- [What the task requires]: Report each line of the data that contains the string "transposes".

+--

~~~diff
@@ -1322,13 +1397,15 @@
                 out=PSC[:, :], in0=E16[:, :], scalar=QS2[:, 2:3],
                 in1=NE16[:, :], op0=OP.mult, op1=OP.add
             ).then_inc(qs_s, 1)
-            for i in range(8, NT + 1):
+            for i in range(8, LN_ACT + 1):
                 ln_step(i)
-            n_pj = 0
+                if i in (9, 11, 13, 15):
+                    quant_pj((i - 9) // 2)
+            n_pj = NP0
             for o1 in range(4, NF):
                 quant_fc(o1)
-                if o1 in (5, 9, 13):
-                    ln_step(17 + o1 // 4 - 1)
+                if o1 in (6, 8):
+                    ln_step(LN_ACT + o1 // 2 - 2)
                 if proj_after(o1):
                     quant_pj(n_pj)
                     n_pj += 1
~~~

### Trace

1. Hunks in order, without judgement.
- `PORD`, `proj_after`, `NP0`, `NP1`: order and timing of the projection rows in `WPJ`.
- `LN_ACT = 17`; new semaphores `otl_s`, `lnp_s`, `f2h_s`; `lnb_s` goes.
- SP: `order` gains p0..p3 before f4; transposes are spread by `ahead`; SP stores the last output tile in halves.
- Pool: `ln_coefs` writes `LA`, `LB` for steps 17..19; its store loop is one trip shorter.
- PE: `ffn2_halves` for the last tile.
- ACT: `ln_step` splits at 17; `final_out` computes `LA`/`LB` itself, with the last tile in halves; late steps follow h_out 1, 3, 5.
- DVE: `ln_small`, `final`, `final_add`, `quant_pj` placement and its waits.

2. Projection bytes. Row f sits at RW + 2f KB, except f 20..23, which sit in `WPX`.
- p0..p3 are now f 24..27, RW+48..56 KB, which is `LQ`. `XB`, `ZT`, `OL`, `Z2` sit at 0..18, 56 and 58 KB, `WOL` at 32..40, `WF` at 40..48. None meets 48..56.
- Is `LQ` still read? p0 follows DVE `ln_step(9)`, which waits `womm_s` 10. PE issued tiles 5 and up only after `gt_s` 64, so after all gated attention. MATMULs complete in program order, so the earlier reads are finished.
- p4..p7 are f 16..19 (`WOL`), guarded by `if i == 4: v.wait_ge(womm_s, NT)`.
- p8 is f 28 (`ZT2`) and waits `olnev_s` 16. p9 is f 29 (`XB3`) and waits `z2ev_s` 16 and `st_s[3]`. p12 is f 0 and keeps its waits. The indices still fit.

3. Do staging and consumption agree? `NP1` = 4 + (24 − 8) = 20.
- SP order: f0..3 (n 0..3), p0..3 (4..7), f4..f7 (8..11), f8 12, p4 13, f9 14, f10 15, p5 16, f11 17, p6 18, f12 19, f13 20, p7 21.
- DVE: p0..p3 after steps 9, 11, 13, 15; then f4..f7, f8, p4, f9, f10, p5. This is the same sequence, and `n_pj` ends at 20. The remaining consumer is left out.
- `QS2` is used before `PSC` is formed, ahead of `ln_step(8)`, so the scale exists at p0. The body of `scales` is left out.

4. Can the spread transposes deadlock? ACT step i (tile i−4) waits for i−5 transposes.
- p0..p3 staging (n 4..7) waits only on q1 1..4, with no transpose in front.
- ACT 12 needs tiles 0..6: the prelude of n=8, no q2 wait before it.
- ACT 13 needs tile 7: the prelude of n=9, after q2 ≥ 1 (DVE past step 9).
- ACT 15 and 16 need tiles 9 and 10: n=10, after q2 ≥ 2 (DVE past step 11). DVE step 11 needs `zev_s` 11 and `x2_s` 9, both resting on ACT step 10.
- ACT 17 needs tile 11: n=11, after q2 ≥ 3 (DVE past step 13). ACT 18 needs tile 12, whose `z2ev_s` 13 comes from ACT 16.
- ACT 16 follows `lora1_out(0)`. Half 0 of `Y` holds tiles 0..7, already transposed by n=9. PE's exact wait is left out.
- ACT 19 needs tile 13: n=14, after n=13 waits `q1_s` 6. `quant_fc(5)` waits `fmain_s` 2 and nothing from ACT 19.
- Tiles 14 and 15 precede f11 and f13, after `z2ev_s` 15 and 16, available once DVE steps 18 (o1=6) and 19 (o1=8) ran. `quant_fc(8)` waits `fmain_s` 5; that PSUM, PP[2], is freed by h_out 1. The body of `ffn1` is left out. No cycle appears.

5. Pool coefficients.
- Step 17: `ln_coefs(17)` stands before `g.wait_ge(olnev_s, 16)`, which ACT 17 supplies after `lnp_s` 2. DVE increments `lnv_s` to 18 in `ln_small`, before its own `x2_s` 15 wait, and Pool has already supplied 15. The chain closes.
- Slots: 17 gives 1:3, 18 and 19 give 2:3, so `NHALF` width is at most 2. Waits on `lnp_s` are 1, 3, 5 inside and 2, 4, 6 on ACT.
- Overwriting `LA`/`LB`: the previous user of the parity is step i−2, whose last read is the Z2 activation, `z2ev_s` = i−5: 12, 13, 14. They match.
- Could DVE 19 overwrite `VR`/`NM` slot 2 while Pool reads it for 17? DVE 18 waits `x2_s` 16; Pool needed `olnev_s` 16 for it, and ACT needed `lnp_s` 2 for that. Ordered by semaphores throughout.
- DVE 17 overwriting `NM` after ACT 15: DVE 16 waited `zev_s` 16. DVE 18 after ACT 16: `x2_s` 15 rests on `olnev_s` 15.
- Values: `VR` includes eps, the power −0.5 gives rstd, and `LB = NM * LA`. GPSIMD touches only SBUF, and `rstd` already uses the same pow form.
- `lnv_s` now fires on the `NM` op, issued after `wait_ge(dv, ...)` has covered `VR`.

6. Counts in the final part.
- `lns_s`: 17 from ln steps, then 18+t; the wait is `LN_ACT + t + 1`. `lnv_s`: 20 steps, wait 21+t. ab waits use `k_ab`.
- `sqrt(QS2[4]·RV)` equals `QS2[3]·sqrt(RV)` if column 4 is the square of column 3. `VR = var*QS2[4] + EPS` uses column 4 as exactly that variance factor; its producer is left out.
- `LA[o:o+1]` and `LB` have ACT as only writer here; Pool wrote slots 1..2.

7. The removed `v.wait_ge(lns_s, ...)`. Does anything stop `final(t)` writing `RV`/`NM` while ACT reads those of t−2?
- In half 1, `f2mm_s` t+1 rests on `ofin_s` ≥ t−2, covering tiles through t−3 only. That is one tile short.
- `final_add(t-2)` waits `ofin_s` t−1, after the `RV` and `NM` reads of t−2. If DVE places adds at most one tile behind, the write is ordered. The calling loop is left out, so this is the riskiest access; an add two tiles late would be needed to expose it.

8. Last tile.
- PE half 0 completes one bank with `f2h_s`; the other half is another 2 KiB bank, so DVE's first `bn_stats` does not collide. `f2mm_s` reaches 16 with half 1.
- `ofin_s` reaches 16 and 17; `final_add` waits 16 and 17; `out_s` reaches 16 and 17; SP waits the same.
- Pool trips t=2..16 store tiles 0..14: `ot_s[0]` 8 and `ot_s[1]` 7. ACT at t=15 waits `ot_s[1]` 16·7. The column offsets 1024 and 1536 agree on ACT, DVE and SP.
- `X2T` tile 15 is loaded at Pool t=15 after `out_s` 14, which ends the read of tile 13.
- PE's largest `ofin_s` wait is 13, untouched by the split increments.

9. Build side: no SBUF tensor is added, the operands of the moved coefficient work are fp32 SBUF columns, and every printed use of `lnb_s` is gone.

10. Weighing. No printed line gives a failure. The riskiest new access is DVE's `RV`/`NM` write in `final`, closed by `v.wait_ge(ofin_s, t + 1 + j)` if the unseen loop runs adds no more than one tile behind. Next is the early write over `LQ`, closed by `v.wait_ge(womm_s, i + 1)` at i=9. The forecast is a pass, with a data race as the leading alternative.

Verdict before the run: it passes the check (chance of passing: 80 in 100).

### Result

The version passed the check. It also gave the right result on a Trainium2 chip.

+--

- [Solution to this problem]:
- SP: `order` gains p0..p3 before f4; transposes are spread by `ahead`; SP stores the last output tile in halves.
4. Can the spread transposes deadlock? ACT step i (tile i−4) waits for i−5 transposes.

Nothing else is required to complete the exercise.